(Beginning of SOURCE INFORMATION)

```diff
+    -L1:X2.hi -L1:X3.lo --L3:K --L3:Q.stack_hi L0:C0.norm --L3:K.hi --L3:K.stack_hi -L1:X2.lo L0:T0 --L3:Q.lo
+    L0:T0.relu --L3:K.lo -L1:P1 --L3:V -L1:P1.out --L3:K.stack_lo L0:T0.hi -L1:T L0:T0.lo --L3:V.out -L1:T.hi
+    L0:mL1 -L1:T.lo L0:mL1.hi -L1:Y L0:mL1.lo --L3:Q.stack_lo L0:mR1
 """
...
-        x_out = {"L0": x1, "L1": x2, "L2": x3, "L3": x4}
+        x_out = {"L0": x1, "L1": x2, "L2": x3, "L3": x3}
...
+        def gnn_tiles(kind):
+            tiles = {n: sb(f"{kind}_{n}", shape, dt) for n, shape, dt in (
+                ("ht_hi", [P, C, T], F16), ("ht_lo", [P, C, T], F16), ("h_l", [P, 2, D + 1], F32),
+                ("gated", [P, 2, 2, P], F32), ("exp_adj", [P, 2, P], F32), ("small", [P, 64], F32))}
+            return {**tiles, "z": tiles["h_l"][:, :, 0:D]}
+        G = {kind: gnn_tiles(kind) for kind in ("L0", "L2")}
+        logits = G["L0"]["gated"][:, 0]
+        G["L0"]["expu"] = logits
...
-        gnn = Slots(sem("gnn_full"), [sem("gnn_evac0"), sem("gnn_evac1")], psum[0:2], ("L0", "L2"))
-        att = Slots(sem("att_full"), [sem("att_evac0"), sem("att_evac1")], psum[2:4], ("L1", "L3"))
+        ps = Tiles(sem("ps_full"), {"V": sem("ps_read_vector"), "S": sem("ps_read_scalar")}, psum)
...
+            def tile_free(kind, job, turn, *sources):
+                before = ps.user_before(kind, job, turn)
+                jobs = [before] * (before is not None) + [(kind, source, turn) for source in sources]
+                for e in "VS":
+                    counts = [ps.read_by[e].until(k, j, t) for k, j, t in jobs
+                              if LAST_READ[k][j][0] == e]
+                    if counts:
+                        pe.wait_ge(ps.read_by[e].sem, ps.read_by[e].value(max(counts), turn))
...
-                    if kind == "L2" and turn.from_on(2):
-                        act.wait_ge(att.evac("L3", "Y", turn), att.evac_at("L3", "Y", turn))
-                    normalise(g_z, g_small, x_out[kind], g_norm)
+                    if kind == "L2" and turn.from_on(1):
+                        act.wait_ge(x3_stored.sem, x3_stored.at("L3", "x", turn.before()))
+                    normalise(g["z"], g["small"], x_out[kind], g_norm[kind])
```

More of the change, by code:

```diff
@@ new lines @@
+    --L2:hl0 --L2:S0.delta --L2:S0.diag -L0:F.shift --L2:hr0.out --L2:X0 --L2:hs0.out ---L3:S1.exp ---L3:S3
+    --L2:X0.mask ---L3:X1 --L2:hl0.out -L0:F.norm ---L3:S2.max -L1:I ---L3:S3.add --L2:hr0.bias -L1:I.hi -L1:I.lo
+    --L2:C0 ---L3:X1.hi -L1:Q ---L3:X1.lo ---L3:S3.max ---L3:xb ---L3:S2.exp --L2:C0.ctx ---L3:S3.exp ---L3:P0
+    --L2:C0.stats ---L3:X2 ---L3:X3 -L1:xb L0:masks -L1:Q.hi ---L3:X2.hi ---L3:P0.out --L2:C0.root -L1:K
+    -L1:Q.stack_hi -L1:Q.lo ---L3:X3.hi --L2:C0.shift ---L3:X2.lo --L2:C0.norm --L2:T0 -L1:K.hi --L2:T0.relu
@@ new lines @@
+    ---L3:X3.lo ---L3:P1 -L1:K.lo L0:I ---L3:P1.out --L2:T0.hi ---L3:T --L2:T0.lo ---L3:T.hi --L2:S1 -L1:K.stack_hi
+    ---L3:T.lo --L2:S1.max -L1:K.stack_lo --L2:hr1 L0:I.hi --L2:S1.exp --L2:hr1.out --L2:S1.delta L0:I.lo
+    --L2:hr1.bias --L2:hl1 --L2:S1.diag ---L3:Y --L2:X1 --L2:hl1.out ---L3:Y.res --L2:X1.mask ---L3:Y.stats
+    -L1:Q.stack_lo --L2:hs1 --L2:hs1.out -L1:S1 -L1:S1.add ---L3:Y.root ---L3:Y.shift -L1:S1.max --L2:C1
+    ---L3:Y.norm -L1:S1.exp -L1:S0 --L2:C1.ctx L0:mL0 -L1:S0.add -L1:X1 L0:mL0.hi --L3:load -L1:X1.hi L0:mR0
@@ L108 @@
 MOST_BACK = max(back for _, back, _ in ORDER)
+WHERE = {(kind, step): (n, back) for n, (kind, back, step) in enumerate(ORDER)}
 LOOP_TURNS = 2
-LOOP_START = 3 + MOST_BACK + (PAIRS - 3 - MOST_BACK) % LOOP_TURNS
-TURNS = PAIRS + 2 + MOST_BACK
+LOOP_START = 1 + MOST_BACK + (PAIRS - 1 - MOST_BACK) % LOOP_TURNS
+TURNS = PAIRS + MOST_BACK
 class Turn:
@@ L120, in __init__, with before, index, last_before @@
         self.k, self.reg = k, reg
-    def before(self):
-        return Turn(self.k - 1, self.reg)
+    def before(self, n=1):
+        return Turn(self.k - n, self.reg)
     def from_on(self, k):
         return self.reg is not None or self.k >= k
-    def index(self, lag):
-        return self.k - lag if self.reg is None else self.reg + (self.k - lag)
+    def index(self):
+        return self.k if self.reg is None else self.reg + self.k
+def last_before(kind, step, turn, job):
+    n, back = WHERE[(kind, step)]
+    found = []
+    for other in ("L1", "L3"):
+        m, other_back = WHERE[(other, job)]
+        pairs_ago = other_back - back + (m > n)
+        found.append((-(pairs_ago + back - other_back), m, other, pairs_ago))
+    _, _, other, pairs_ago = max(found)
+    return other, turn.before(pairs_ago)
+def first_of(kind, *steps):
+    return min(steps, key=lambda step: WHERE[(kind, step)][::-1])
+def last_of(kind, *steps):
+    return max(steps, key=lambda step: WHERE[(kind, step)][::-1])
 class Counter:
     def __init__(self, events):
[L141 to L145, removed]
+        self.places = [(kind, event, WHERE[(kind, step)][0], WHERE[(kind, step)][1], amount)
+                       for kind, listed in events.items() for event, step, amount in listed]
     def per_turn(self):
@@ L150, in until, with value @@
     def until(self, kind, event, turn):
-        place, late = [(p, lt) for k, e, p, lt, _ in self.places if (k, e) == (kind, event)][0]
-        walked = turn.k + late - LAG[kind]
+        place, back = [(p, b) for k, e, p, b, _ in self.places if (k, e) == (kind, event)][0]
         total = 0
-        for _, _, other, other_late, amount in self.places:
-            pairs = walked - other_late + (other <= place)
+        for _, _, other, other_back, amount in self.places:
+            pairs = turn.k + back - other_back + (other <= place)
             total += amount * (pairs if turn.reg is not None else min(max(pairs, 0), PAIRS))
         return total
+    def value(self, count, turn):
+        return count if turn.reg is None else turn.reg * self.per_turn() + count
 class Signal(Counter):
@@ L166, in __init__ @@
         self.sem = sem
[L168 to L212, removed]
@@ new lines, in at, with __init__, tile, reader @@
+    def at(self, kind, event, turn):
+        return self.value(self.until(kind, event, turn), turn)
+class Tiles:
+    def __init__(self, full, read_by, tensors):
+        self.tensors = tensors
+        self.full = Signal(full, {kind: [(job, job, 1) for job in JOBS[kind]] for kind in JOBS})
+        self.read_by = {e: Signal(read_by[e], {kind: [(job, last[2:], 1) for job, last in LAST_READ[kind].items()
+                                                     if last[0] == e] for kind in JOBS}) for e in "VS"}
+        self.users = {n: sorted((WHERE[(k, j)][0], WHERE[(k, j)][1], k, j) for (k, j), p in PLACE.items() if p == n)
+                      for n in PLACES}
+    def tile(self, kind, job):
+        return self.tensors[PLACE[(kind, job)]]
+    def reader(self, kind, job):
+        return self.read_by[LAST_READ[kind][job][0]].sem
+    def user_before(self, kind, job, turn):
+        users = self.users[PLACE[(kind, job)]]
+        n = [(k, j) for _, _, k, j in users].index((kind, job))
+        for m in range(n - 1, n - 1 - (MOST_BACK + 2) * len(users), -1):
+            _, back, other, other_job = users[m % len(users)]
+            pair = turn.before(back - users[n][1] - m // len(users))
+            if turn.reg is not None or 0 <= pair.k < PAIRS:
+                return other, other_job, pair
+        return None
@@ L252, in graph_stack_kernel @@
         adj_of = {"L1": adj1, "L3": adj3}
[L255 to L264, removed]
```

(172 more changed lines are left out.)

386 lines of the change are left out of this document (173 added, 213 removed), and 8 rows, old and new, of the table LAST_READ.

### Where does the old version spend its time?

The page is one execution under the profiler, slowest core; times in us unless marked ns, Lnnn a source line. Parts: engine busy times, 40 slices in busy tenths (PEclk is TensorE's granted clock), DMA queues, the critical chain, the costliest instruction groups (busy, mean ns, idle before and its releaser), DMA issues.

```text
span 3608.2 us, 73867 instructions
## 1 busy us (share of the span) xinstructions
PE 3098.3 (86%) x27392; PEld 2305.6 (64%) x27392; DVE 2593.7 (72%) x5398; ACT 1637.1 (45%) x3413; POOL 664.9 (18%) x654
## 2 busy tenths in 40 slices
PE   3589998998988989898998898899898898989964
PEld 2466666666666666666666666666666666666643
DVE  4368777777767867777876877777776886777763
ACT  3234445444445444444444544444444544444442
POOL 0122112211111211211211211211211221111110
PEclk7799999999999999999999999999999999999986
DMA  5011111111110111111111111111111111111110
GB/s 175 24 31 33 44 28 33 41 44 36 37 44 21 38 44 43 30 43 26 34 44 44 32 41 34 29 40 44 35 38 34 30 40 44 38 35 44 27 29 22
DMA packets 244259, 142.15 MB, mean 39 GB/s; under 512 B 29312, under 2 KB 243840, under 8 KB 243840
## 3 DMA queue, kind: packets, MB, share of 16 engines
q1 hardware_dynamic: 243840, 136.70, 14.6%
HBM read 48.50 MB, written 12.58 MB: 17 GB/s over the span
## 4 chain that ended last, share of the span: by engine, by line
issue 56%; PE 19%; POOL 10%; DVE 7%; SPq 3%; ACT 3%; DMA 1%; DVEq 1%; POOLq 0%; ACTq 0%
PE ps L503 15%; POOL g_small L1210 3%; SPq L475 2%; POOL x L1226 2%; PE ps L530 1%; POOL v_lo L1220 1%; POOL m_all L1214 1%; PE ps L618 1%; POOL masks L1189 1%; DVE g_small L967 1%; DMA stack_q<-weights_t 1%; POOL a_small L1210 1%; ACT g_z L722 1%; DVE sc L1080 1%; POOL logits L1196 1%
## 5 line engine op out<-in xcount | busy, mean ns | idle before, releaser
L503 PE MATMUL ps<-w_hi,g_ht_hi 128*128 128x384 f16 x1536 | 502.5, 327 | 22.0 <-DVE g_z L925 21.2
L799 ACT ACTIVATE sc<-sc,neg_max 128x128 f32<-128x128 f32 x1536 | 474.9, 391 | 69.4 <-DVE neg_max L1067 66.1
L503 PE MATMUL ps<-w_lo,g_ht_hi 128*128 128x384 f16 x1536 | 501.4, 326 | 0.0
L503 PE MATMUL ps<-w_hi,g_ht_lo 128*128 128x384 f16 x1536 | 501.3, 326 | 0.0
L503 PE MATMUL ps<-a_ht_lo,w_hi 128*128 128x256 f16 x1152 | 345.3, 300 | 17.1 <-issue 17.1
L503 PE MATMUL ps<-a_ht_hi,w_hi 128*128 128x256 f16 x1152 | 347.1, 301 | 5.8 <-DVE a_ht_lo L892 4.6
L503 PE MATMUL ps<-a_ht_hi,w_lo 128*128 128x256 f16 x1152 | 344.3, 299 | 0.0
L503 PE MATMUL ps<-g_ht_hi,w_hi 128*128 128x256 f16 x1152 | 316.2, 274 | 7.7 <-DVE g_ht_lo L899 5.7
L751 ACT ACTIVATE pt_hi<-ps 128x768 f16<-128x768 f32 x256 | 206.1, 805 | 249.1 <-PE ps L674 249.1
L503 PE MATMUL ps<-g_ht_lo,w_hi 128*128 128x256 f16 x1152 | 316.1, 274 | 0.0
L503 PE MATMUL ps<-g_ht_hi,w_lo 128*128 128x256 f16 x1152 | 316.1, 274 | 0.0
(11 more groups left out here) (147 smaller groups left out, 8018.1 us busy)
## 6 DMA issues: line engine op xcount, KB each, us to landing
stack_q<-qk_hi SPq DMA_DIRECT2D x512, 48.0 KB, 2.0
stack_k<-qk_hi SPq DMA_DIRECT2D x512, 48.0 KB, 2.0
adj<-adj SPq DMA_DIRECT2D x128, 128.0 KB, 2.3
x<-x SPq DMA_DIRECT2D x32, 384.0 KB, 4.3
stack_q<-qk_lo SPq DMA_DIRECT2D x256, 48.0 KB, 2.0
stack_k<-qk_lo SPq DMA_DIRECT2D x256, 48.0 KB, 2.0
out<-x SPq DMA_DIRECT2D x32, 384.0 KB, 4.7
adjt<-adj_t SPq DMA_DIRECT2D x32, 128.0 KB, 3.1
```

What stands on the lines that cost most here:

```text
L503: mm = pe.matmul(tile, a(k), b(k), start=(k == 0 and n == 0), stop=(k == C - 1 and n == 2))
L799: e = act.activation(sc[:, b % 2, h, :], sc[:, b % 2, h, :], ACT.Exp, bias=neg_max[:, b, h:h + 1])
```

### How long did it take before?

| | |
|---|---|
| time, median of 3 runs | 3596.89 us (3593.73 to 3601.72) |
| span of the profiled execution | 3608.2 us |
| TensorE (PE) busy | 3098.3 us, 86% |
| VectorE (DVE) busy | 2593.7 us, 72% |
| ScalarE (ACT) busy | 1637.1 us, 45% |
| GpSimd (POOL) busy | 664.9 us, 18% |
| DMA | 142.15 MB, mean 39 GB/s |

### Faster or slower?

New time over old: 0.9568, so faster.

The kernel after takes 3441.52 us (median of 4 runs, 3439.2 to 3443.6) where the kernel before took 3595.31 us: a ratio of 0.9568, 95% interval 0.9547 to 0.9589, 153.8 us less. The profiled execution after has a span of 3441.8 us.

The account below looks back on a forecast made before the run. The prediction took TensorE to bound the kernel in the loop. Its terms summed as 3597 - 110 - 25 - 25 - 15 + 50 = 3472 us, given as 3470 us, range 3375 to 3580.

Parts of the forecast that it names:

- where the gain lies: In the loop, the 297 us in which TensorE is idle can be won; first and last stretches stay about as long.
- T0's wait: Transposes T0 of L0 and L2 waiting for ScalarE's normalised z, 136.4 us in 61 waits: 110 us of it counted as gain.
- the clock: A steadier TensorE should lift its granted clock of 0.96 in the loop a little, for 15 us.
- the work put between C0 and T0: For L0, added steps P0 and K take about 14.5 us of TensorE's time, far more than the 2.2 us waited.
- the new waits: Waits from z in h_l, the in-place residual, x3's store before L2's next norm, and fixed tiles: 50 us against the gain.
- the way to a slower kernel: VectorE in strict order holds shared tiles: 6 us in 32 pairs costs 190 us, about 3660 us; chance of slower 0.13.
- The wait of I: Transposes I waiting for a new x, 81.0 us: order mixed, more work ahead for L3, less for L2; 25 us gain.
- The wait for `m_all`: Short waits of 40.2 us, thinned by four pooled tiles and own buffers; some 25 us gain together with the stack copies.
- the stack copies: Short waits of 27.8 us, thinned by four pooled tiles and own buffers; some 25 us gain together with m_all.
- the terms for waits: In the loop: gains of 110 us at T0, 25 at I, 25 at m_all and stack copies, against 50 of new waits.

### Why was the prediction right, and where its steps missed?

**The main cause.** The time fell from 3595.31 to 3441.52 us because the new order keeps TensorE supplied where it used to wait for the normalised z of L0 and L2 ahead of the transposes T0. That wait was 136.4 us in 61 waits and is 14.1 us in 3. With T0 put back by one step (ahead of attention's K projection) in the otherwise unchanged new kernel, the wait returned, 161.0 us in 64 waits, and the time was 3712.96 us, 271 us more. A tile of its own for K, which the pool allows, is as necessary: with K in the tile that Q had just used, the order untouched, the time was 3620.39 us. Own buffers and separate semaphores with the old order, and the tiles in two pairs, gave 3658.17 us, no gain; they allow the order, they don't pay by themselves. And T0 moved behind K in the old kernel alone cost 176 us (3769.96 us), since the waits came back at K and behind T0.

(End of SOURCE INFORMATION)

* _WHAT YOU SHOULD DO_
Search the records for the word "tensors". Copy each line where it appears.

* _RESULT FOR THIS EXERCISE_
+    def __init__(self, full, read_by, tensors):
+        self.tensors = tensors
+        return self.tensors[PLACE[(kind, job)]]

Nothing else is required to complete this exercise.